Завтра утром посмотрит на «нет», на опиленные, навсегда не растущие, к утру её не будет – целиковой; жизнь стала другой – продолженной лишением свободы, пространственного наслаждения, лишением могущей быть вызванной любви, вот «дочек-матерей» по-взрослому, нормального, комплектного, со свадьбой-фатой и вытьём в подушку, счастья – и лично его жизнь, Ордынского, – тоже – будто он сломал девочку эту…

– Иван… Олегович. – Молодая врачиха, Евгения, повернулась к нему и смотрела ему в область груди, скрывая не натёртые, не стёршиеся о людей, не искорябанные детскими мучениями глаза, свежепрорезанные, яркие… и, закусив запрыгавшую нижнюю губу, сказала горлом, не вмещавшимся шипением: – Я не могу… я не смогу…
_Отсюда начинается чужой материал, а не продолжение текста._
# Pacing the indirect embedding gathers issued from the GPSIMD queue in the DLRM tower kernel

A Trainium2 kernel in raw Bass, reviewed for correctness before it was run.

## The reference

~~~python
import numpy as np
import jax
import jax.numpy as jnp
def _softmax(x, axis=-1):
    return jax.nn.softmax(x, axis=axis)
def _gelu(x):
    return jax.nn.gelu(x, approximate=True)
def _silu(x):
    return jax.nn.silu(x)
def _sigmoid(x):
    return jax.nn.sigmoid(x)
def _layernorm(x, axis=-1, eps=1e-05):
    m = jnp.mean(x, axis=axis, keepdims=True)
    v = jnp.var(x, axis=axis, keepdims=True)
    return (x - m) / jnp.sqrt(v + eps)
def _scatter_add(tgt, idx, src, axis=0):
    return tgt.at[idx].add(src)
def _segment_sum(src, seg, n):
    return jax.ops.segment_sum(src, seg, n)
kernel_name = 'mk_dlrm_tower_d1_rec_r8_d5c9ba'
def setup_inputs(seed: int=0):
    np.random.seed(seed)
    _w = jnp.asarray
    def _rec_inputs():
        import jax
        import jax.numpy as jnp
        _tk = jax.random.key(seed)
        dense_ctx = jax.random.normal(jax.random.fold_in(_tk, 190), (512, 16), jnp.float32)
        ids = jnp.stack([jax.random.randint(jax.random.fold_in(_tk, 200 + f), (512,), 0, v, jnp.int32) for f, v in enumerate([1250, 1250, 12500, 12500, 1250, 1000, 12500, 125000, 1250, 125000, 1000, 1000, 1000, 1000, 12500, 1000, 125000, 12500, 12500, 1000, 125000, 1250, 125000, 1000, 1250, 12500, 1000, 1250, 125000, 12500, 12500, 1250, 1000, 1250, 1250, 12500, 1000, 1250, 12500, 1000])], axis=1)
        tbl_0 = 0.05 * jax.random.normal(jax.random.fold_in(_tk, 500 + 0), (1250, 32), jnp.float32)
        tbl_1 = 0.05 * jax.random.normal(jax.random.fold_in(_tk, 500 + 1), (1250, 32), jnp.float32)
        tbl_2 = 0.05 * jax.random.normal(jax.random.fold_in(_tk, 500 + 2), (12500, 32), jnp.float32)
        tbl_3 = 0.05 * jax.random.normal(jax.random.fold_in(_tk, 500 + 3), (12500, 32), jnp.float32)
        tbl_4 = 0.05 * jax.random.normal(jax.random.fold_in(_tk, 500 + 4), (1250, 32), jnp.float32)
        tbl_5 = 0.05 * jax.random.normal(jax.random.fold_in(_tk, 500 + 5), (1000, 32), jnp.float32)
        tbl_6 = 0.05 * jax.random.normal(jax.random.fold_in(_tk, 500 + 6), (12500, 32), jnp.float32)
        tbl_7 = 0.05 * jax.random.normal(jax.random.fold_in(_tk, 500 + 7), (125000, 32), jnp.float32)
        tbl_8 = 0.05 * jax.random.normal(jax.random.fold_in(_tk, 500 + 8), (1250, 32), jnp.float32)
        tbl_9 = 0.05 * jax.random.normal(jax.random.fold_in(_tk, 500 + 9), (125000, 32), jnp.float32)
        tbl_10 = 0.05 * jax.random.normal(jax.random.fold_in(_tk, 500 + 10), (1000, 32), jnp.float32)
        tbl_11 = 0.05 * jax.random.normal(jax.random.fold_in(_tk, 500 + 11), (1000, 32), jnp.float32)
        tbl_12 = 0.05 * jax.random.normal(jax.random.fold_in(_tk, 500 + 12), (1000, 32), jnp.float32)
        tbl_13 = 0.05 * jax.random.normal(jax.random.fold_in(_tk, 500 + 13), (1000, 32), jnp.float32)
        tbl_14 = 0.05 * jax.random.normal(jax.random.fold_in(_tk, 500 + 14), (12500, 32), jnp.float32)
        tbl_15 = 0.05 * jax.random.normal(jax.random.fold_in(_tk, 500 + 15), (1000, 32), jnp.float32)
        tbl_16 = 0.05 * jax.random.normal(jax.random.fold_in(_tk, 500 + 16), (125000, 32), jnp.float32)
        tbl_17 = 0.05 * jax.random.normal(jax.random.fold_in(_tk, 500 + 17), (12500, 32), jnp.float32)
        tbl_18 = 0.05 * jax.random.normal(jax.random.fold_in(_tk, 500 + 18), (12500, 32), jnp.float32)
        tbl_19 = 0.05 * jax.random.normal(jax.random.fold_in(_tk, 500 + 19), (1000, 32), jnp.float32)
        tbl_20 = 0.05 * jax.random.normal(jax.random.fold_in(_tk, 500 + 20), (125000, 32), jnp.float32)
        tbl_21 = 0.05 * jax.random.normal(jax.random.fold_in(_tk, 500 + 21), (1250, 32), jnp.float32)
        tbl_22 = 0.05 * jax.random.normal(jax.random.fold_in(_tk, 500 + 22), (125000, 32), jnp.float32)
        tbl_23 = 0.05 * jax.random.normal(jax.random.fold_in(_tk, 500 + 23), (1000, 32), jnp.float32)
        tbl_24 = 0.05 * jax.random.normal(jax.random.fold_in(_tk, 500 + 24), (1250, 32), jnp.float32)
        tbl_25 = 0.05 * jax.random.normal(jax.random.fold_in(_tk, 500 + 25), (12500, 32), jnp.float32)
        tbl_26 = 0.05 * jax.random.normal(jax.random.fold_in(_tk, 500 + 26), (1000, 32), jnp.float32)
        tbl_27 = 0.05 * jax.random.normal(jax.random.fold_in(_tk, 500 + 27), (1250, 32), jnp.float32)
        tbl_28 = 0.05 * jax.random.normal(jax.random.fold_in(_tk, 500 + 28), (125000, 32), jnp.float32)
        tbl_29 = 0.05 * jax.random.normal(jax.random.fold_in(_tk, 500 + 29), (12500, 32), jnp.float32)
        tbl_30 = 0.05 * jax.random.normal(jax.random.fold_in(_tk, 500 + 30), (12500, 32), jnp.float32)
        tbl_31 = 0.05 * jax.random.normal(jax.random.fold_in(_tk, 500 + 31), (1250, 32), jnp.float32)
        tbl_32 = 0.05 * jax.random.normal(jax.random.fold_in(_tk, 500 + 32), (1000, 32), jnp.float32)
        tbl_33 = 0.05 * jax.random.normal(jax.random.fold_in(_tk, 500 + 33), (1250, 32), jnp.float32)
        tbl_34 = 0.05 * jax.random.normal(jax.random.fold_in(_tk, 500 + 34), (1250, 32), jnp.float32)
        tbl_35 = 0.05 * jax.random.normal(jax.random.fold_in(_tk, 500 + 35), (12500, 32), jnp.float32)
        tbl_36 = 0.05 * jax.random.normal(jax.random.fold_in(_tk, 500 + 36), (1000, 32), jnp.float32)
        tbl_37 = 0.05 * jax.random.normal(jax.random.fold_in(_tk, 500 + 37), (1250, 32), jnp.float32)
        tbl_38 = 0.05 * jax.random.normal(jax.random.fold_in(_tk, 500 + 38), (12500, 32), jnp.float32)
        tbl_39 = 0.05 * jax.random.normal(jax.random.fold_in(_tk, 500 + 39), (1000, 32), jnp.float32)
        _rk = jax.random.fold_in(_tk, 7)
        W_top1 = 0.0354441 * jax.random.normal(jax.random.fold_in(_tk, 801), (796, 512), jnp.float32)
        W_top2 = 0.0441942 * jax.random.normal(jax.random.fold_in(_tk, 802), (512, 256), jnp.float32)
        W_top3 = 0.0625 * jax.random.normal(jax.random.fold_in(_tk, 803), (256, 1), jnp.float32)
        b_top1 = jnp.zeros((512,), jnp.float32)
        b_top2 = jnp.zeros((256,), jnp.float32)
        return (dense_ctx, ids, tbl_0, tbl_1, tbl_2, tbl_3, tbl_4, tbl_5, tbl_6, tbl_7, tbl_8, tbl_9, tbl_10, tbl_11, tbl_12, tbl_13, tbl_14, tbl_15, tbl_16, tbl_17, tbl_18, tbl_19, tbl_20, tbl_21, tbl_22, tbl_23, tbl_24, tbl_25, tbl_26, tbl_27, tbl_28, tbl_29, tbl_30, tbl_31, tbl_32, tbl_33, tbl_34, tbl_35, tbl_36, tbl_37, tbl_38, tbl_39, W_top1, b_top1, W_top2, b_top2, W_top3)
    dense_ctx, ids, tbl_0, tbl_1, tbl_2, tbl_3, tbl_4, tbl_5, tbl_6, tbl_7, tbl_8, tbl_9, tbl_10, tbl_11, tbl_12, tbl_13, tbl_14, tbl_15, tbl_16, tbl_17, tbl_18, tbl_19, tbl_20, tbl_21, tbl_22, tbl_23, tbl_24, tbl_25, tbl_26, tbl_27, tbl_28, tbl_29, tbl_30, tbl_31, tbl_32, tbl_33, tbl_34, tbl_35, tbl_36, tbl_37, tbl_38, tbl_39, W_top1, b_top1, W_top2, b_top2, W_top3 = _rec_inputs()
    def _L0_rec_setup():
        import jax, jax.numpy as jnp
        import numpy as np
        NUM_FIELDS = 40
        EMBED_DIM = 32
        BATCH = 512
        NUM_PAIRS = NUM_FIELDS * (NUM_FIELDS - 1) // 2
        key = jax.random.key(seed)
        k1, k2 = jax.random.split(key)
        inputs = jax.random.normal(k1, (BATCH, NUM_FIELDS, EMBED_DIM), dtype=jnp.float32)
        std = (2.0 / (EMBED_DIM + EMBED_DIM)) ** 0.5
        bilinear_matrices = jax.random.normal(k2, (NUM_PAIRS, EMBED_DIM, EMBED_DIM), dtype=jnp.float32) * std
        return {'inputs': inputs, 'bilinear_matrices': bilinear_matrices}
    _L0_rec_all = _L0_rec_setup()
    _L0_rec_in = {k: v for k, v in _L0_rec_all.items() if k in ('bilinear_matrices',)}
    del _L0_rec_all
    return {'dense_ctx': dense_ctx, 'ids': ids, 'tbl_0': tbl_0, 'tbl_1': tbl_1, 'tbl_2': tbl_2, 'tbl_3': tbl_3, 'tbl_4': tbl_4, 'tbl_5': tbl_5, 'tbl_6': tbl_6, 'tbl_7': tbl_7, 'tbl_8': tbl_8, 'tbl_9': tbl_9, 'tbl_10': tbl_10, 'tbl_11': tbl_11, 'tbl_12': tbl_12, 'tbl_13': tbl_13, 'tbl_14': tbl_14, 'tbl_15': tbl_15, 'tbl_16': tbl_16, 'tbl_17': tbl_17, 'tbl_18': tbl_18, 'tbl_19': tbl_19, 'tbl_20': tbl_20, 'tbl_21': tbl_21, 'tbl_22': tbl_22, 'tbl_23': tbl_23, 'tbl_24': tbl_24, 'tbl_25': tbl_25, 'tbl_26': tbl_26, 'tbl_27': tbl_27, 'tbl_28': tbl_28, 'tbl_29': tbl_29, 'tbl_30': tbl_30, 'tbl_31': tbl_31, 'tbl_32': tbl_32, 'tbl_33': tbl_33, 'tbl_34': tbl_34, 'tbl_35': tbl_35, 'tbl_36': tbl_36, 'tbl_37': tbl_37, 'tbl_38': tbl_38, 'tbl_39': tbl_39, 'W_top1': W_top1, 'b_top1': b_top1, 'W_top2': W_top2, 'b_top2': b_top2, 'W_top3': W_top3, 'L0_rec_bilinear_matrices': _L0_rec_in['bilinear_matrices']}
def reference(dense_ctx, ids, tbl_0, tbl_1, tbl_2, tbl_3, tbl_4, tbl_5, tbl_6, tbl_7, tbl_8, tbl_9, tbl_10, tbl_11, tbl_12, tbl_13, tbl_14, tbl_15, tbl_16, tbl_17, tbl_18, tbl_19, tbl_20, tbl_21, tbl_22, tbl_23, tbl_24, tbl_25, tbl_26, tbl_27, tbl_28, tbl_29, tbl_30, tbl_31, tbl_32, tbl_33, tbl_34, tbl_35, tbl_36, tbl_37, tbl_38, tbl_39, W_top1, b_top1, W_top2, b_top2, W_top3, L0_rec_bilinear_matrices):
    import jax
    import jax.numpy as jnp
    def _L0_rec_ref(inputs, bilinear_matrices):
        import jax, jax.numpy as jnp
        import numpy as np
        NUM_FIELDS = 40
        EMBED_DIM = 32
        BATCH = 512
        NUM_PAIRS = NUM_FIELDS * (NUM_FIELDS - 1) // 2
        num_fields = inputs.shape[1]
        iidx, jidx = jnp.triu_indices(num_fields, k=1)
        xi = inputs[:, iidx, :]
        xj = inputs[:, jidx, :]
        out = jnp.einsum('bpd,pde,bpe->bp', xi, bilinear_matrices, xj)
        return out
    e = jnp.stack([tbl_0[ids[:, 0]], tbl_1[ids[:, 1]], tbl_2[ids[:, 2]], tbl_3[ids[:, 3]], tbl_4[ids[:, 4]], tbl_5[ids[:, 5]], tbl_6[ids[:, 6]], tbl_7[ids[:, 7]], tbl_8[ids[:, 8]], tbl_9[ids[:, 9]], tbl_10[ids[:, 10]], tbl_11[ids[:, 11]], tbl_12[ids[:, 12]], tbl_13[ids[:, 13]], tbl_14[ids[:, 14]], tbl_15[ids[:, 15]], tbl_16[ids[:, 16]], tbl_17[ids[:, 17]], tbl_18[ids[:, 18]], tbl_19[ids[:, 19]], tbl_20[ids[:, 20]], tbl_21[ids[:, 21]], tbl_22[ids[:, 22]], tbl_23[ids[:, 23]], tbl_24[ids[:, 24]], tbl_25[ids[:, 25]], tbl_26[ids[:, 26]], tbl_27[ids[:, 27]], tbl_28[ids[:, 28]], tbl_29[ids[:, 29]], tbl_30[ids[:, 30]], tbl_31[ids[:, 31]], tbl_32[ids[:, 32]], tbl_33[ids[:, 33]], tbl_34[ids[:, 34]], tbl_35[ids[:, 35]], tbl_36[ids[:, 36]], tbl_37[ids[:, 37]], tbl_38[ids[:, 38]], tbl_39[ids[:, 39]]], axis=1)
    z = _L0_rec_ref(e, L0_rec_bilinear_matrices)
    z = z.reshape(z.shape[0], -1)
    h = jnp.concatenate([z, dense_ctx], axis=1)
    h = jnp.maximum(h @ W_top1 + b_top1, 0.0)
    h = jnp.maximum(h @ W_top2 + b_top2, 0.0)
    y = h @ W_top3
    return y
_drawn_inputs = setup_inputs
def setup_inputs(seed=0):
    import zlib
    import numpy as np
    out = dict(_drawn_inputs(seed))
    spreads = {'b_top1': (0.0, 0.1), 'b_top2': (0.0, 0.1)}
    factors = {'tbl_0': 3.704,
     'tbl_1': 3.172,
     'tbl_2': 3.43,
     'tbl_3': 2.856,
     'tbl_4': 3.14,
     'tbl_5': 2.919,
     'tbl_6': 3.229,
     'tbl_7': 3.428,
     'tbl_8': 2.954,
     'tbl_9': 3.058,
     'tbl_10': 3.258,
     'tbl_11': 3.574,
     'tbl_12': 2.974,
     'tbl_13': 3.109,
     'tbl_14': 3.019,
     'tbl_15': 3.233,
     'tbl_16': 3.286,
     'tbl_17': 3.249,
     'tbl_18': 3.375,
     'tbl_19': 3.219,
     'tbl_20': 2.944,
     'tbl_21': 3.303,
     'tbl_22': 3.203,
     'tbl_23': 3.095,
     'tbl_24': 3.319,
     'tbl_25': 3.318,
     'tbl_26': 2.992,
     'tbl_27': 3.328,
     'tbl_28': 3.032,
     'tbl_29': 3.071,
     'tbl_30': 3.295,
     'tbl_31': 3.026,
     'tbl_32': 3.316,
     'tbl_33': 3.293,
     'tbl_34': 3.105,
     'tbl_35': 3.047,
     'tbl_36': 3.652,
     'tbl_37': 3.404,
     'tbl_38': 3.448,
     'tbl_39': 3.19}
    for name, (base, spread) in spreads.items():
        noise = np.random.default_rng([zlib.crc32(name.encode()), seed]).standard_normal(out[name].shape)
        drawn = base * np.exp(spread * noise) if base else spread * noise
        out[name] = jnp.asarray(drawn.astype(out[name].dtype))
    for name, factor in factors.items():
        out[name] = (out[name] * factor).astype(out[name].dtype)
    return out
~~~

– А я… я могу, – пролаял он ответом на вопрос, спросил со знанием, родившись с этим знанием: он может – крючками Фолькмана, скребками Фарабефа, листовой пилой, долотом и напильником.

Этим глазам не объяснишь, эти глаза не заживишь… и что бы хоть что-то – сейчас – он не думал, что будет потом: он должен повести эту девочку, меняя каждый год протезы, как ботинки, – он взял её за липкую, не человечью ещё ладошку и держал, как небольшое, гневно-часто бьющееся сердце, и спрашивал: «больно?», не обещая, что «пройдёт», не умея спросить тем единственным верным, соучаствующим голосом – который ещё должен появиться у него, как во вчерашней королеве дискотечных подиумов материнская любовь; он вспомнил покойного деда, без мало полвека простоявшего у операционных окуляров над трепанированными черепами первым после Бога: «зачёта по участию не сдают в медвузе»; главное – это не твоё могущество; сколь велико бы ни было, всегда обрезанное бритвой «не помочь», самодержавное могущество врача, главное – чтобы человек почуял, что ты знаешь, КАК у него болит, чтобы на какое-то хотя бы дление кратчайшее вы почуяли это как один человек.

Распахнулась ударной волной дверь со «вход воспрещён», Ваня вышел в спецовочном комбинезоне – сантехник, кочегар, закончивший обычную, не самую тяжёлую работу; поднял взглядом Нагульнова, не останавливаясь, и – в курилку, на лестницу…

– Девочке – обе ступни, – морщась от ненависти к себе, всадил Иван. – С задачей – сохранить как можно более длинные сегменты конечностей. Вот нравится мне этот наш язык. Сегме-е-енты. Нет бы сказать – пеньки, а вот «сегменты» – и того, не страшно. Языковое обезболивание… Сутки она там, сутки, в этом леднике. Некроз ей в кость ударил, и все, ты ничего не можешь. Сейчас бы голени ещё нам сохранить. Какой мудак ей ноги шерстью растирал?